WHAT YOU HAVE TO DO - Word for word, restate all of the data shown below.

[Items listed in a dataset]
———
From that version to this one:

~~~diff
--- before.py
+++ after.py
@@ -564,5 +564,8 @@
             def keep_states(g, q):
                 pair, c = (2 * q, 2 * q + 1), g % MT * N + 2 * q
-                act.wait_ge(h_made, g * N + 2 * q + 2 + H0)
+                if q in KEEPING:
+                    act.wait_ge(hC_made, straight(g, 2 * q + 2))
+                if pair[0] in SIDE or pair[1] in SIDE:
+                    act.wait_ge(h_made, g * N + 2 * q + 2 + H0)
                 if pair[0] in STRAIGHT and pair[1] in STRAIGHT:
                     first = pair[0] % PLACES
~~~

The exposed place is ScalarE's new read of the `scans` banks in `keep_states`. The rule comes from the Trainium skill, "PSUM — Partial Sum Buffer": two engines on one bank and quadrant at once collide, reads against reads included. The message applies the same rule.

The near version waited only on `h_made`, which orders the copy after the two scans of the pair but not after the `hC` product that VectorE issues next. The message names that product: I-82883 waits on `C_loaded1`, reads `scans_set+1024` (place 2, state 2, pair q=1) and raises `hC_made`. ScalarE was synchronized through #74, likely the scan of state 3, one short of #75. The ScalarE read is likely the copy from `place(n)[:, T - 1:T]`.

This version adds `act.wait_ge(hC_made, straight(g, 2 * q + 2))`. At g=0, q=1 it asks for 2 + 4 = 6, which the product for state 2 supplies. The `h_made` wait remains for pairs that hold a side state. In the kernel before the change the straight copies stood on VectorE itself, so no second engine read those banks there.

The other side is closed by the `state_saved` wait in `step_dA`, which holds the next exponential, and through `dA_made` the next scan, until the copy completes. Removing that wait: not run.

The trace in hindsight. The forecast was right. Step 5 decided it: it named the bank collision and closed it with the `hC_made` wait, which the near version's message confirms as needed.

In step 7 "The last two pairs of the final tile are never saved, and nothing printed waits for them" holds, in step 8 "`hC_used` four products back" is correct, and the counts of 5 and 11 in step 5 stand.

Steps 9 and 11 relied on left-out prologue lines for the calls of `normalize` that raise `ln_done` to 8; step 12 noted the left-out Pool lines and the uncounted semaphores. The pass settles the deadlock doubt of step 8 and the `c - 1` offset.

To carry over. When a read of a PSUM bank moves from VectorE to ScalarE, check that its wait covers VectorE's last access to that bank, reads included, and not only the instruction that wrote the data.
———
COMPLETED EXERCISE -
From that version to this one:

~~~diff
--- before.py
+++ after.py
@@ -564,5 +564,8 @@
             def keep_states(g, q):
                 pair, c = (2 * q, 2 * q + 1), g % MT * N + 2 * q
-                act.wait_ge(h_made, g * N + 2 * q + 2 + H0)
+                if q in KEEPING:
+                    act.wait_ge(hC_made, straight(g, 2 * q + 2))
+                if pair[0] in SIDE or pair[1] in SIDE:
+                    act.wait_ge(h_made, g * N + 2 * q + 2 + H0)
                 if pair[0] in STRAIGHT and pair[1] in STRAIGHT:
                     first = pair[0] % PLACES
~~~

The exposed place is ScalarE's new read of the `scans` banks in `keep_states`. The rule comes from the Trainium skill, "PSUM — Partial Sum Buffer": two engines on one bank and quadrant at once collide, reads against reads included. The message applies the same rule.

The near version waited only on `h_made`, which orders the copy after the two scans of the pair but not after the `hC` product that VectorE issues next. The message names that product: I-82883 waits on `C_loaded1`, reads `scans_set+1024` (place 2, state 2, pair q=1) and raises `hC_made`. ScalarE was synchronized through #74, likely the scan of state 3, one short of #75. The ScalarE read is likely the copy from `place(n)[:, T - 1:T]`.

This version adds `act.wait_ge(hC_made, straight(g, 2 * q + 2))`. At g=0, q=1 it asks for 2 + 4 = 6, which the product for state 2 supplies. The `h_made` wait remains for pairs that hold a side state. In the kernel before the change the straight copies stood on VectorE itself, so no second engine read those banks there.

The other side is closed by the `state_saved` wait in `step_dA`, which holds the next exponential, and through `dA_made` the next scan, until the copy completes. Removing that wait: not run.

The trace in hindsight. The forecast was right. Step 5 decided it: it named the bank collision and closed it with the `hC_made` wait, which the near version's message confirms as needed.

In step 7 "The last two pairs of the final tile are never saved, and nothing printed waits for them" holds, in step 8 "`hC_used` four products back" is correct, and the counts of 5 and 11 in step 5 stand.

Steps 9 and 11 relied on left-out prologue lines for the calls of `normalize` that raise `ln_done` to 8; step 12 noted the left-out Pool lines and the uncounted semaphores. The pass settles the deadlock doubt of step 8 and the `c - 1` offset.

To carry over. When a read of a PSUM bank moves from VectorE to ScalarE, check that its wait covers VectorE's last access to that bank, reads included, and not only the instruction that wrote the data.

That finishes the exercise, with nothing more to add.